Panggilan dari Vano membuat Anye menghentikan gerakan tangannya yang membuka knop pintu. Anye menoleh, melihat Vano yang sedang menatapnya penuh harap. Sepertinya ada yang ingin Vano katakan kepadanya.
"Kenapa Mas?"
Vano menggaruk belakang lehernya kikuk. Bibirnya menyunggingkan senyum. "Saya mau bicara. Punya waktu?"
Anye mengangguk, "punya Mas. Tapi sepuluh menit lagi, ya? Saya harus sholat isya dulu."
Vano makin kikuk dibuatnya. "Ehh, iya. Saya juga. Kalau begitu sepuluh menit lagi saya tunggu di ruang tv, ya?"

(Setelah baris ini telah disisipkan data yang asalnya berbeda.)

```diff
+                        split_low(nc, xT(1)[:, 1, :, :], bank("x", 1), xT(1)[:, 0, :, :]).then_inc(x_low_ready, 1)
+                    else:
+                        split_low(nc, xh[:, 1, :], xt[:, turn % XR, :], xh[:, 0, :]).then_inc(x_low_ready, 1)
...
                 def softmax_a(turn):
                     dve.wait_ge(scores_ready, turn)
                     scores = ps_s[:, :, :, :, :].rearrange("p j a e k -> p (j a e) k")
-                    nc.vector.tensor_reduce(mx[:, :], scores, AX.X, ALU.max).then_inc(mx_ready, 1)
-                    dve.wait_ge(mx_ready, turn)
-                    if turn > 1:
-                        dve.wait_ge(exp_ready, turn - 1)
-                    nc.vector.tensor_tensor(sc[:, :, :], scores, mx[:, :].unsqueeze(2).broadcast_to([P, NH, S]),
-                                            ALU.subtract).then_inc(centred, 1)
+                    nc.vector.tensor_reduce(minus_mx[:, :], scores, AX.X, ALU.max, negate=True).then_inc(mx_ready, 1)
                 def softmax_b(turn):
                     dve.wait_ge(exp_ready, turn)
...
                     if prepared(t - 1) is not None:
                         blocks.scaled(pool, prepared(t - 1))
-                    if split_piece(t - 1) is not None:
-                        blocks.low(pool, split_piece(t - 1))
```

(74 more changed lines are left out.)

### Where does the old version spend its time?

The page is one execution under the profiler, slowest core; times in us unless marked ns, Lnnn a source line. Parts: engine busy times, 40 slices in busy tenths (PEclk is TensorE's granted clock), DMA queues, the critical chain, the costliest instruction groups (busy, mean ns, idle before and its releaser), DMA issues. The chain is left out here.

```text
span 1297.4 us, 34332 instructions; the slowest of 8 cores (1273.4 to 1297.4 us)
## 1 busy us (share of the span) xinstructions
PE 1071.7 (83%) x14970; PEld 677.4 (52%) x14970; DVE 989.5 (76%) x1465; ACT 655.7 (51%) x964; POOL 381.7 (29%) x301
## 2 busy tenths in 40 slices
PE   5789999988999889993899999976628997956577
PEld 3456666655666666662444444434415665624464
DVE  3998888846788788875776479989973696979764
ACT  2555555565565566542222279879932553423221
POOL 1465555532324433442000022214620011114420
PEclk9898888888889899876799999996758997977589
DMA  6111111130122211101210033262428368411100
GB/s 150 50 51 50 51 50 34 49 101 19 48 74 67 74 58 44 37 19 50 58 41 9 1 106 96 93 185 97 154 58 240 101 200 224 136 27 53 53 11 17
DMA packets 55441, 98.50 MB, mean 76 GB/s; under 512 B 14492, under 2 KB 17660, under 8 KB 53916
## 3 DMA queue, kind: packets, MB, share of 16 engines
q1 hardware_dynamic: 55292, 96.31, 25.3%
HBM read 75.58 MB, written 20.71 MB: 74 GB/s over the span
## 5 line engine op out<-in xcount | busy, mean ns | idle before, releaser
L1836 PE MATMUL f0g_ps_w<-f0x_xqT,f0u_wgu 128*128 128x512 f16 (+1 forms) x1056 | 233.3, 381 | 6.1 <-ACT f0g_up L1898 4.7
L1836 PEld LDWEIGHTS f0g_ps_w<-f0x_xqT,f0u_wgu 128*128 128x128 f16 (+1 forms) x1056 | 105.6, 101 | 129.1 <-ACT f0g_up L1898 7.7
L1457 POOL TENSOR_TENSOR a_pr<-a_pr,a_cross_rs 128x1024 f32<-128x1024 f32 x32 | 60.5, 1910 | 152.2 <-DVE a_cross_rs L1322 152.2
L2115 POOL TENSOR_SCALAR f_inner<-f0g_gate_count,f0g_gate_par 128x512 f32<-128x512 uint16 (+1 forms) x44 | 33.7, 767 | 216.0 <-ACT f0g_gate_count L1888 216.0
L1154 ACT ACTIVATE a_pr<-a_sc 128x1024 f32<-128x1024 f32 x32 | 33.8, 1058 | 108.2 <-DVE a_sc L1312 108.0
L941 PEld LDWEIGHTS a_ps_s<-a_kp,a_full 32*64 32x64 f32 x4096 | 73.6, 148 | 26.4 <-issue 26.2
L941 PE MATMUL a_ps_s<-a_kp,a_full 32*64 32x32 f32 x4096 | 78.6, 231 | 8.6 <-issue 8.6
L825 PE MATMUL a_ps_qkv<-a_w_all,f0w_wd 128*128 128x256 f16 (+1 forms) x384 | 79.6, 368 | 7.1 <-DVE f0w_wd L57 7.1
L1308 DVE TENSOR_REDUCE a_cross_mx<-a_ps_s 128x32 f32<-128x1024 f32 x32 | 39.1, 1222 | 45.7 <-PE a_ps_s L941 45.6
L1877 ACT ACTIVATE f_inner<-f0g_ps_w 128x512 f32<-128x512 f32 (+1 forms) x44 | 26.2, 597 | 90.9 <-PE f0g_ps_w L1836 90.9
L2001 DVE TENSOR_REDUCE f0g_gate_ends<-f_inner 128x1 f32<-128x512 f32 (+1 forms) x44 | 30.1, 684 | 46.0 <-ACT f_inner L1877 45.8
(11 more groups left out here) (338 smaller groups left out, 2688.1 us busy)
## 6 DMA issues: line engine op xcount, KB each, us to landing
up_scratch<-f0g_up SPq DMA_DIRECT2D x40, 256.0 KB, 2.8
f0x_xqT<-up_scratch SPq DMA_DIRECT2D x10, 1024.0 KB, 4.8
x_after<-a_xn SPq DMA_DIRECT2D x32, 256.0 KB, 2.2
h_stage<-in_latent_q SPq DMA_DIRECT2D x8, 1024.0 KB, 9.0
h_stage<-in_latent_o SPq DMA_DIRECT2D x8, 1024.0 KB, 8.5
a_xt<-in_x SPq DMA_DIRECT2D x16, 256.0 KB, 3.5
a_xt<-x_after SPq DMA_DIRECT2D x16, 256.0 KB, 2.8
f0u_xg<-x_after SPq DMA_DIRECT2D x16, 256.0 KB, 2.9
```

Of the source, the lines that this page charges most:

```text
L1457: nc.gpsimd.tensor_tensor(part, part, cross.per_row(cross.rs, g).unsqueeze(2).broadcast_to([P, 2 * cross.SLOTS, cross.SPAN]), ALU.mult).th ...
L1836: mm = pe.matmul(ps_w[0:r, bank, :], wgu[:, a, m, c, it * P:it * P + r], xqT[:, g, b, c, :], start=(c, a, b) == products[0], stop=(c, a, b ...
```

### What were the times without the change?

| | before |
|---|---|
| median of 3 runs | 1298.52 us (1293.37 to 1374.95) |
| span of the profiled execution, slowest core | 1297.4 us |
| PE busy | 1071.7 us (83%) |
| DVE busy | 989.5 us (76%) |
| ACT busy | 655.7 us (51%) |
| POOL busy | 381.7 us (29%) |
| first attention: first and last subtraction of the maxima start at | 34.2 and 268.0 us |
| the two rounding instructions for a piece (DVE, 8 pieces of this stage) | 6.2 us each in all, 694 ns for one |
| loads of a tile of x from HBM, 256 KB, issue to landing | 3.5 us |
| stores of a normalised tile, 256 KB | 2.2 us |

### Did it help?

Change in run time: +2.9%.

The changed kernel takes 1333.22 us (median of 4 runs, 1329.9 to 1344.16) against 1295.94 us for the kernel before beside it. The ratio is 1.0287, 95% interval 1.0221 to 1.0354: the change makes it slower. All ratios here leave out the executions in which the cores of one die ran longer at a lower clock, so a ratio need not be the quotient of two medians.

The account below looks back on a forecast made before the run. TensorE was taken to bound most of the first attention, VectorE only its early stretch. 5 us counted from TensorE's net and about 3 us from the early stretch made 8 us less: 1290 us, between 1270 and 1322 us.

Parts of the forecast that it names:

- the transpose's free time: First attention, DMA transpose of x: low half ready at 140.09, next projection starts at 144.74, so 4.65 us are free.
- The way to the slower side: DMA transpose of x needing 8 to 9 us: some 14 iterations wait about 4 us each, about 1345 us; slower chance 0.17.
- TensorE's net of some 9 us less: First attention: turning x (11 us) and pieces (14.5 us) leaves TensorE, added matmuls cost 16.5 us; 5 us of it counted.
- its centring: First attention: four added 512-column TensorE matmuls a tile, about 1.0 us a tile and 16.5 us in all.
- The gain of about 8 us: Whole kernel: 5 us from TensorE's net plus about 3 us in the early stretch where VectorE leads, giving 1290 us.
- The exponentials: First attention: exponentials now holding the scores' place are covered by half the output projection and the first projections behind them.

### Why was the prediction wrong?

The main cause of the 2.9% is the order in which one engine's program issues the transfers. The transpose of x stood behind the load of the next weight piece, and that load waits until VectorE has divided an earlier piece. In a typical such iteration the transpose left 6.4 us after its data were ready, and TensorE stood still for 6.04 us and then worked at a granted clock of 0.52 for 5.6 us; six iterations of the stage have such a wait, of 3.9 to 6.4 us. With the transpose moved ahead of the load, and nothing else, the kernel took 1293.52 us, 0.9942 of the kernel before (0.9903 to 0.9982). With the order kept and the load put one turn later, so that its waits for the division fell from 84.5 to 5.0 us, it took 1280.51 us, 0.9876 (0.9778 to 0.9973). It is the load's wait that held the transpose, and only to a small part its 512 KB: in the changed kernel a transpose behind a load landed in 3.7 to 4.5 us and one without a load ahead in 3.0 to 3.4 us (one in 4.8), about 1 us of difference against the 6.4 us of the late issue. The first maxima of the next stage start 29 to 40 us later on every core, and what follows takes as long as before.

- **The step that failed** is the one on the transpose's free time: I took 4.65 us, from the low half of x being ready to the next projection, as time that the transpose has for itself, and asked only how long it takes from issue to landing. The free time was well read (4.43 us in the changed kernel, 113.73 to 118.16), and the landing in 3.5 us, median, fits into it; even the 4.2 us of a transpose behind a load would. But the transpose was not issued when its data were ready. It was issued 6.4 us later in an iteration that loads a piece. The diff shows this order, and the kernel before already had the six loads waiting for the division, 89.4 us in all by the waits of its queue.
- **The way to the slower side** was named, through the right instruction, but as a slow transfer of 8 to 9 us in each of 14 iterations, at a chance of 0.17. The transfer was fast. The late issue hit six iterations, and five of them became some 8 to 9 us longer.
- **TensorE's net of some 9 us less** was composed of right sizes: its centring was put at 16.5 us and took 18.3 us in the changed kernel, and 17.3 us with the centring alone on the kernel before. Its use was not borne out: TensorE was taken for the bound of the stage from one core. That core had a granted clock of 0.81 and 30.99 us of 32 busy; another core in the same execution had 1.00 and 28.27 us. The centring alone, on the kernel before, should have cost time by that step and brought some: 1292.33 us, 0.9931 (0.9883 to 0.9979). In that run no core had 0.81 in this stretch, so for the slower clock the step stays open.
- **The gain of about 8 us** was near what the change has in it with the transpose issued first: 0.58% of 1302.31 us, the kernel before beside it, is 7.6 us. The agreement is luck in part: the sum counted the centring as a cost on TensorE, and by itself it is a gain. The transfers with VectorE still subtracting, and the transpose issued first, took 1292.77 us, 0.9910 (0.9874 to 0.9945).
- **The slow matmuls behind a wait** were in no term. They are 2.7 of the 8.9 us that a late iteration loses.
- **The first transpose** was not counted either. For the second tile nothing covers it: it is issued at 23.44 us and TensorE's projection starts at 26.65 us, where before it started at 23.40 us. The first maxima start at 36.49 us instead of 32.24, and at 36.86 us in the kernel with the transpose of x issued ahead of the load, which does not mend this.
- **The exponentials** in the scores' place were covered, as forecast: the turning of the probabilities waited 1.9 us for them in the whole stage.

Anye mengangguk lalu mendorong pintu terbuka, melangkah masuk sebelum menutup pintu dengan pelan. Setelah Anye masuk, Vano ikut melangkahkan kakinya menuju kamarnya.
Dilantai tiga ini memang mempunyai tiga kamar dan satu ruangan yang tidak bersekat. Ruangan itu diisi tv dan sofa nyaman oleh Ami, katanya untuk Vano kalau-kalau ingin bersantai. Satu kamar lainnya adalah kamar kosong lain yang biasanya digunakan untuk kamar tamu.
Sepuluh menit kemudian, Vano sudah duduk manis sambil menonton tv didepannya. Tapi matanya terus-terusan mencuri pandang kearah pintu bercat putih yang sampai sekarang belum terbuka.
Ceklek....
Vano mengalihkan pandangnya saat melihat Anye keluar dari pintu putih yang terbuka.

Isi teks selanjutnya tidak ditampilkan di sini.